Pleading Issues & Procedure
Shirley T. Sherrod MD PC v. Suntrust Inv. Servs., Inc., No. 21-10484, 2021 WL 1686291 (E.D. Mich. Apr. 29, 2021)(Before Judge Robert H. Cleland). Plaintiff, a pension plan, brought suit seeking declaratory relief against the investment service providers who managed the plan’s funds. On a motion for preliminary injunction, the court concluded that the plan failed to meet any of the relevant factors. First, the court found that the plan failed to demonstrate a substantial likelihood of success on the merits because other courts had already concluded that the plan did not have standing to pursue its claims. Moreover, the court concluded that “since the Plan’s assets are fungible, the chance of irreparable injury seems extremely small.” In addition, the court concluded that “[t]he public interest does not weigh strongly in favor of an injunction, but an injunction is unlikely to cause substantial harm to others.” Accordingly, the court concluded that “the majority of factors weigh heavily against the issuance of a preliminary injunction,” and denied the motion Plaintiff.

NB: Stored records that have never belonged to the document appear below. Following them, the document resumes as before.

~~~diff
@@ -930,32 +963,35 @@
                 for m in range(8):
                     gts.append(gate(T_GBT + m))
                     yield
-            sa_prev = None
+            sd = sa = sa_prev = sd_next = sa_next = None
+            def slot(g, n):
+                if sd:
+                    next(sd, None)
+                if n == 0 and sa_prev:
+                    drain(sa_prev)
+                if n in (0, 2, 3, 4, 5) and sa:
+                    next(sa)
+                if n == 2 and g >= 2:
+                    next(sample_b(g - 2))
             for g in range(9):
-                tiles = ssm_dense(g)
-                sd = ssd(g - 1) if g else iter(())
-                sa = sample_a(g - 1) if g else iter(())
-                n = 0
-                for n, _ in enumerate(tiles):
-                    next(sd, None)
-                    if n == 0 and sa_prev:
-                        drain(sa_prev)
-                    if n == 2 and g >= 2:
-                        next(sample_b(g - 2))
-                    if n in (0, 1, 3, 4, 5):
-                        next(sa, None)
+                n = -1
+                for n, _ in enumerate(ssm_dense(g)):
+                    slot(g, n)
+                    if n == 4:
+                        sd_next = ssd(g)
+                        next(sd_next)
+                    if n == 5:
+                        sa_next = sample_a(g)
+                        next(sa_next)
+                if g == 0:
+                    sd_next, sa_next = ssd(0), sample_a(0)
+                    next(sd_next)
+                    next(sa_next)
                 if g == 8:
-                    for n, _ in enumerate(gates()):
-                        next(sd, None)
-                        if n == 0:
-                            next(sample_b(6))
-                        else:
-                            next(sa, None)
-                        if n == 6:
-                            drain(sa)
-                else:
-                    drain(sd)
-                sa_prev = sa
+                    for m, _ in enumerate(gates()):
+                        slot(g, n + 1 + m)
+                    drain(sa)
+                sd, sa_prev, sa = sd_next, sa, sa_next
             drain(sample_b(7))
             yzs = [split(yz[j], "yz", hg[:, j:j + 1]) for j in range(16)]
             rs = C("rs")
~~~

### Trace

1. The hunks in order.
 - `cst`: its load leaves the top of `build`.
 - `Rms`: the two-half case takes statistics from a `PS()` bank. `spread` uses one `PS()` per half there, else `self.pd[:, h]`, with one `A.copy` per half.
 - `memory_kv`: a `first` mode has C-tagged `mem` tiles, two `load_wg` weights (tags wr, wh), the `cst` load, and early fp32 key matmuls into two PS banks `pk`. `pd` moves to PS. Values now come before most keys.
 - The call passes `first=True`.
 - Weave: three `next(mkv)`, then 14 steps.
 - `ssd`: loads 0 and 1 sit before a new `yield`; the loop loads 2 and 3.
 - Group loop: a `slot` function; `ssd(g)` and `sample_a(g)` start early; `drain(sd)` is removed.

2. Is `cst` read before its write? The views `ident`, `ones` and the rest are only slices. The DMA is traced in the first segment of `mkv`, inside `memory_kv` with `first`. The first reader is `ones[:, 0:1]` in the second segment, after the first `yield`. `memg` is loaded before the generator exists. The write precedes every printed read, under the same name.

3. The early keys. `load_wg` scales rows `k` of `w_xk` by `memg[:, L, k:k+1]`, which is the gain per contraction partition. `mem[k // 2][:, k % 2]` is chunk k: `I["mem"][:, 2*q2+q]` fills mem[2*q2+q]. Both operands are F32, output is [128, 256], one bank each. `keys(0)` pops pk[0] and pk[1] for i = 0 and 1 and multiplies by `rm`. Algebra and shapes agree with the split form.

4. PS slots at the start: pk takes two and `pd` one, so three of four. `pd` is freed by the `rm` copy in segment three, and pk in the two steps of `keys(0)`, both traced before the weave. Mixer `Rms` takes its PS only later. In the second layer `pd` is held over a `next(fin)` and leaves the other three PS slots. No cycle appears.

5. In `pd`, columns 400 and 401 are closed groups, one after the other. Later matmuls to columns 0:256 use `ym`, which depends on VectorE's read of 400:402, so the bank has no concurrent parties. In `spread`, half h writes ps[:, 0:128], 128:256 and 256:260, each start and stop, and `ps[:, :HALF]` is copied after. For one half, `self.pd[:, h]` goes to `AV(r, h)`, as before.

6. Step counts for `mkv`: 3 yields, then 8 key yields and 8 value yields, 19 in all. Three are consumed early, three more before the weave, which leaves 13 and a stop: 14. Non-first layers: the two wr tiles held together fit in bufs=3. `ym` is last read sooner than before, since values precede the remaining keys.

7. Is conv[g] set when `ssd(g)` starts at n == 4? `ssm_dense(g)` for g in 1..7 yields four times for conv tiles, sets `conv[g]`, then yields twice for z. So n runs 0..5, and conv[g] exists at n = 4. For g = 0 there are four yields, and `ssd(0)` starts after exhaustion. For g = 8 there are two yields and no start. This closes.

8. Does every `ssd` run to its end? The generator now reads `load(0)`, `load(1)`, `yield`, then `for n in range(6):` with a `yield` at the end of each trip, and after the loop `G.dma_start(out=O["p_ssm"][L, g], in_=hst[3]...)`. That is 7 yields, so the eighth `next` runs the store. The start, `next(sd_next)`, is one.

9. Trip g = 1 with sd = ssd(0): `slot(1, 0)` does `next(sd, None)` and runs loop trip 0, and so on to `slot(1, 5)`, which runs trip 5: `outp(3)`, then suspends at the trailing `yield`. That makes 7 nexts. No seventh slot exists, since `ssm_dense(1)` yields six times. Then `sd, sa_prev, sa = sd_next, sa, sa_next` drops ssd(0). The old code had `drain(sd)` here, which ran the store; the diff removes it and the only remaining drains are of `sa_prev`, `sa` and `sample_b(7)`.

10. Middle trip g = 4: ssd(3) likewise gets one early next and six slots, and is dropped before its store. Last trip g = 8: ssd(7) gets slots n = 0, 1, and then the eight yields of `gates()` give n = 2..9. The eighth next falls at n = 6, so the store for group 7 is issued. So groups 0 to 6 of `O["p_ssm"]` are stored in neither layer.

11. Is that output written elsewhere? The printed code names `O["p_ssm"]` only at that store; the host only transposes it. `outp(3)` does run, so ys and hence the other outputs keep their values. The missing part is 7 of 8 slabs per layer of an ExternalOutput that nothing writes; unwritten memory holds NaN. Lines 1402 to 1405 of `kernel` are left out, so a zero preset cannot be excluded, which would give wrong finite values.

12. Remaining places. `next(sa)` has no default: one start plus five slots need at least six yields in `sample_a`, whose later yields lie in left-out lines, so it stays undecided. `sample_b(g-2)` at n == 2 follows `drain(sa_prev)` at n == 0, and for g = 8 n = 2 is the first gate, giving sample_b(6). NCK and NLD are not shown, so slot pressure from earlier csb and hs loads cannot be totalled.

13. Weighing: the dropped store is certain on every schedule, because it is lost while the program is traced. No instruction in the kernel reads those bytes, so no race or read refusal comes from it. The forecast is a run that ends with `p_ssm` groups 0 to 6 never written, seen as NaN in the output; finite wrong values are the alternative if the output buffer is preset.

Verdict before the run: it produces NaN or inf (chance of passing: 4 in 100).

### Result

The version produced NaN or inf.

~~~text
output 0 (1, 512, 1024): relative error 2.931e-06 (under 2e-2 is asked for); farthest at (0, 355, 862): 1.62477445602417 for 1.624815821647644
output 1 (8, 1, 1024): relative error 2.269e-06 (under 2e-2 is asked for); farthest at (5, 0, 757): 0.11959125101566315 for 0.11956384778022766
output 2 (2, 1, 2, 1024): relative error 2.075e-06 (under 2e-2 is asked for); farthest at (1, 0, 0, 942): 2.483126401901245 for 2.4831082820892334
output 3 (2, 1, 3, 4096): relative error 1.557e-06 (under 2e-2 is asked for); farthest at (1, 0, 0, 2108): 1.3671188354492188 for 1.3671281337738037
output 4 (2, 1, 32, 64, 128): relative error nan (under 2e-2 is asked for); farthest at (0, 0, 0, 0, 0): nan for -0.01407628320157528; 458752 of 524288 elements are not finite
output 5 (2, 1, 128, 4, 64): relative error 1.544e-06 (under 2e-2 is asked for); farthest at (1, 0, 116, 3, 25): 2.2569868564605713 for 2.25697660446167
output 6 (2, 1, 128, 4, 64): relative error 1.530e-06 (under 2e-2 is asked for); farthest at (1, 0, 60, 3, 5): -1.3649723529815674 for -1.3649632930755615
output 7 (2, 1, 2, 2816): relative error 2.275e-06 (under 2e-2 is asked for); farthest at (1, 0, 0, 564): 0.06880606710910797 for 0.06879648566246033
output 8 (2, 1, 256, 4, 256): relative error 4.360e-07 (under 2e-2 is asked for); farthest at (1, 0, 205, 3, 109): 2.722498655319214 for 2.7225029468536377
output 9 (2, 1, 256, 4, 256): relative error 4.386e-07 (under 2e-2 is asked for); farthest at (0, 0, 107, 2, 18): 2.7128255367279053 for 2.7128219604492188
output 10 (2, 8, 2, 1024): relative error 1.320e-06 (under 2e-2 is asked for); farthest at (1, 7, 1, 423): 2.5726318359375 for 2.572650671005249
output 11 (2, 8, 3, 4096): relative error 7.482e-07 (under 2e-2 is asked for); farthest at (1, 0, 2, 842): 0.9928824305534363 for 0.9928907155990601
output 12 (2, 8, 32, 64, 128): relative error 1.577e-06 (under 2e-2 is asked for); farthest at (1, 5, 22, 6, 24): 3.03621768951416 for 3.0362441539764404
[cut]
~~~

Ferrell Companies, Inc. v. Greatbanc Trust Co., No. 20-2229-JWL, 2021 WL 1663919 (D. Kan. Apr. 28, 2021) (Judge John W. Lungstrum). Plaintiff brought a motion to strike defendant’s affirmative defenses in a suit asserting fiduciary breach and breach of contract claims against a plan service provider and fiduciary. Defendant asserted that plaintiff’s ERISA claims were barred by the plaintiff’s own fiduciary breaches, acting as sponsor and administrator of the subject ERISA plan, of fiduciary duties owed to the ESOP. Plaintiff argued the defense was legally insufficient because defendant had no standing to assert a breach of fiduciary duty by plaintiff to a third party. While defendant provided no authority to challenge plaintiff’s argument, it argued that the damages asserted by plaintiff were caused by plaintiff’s own breach and not by the alleged breaches by defendant. Based on this causation theory, the Court denied the motion to strike.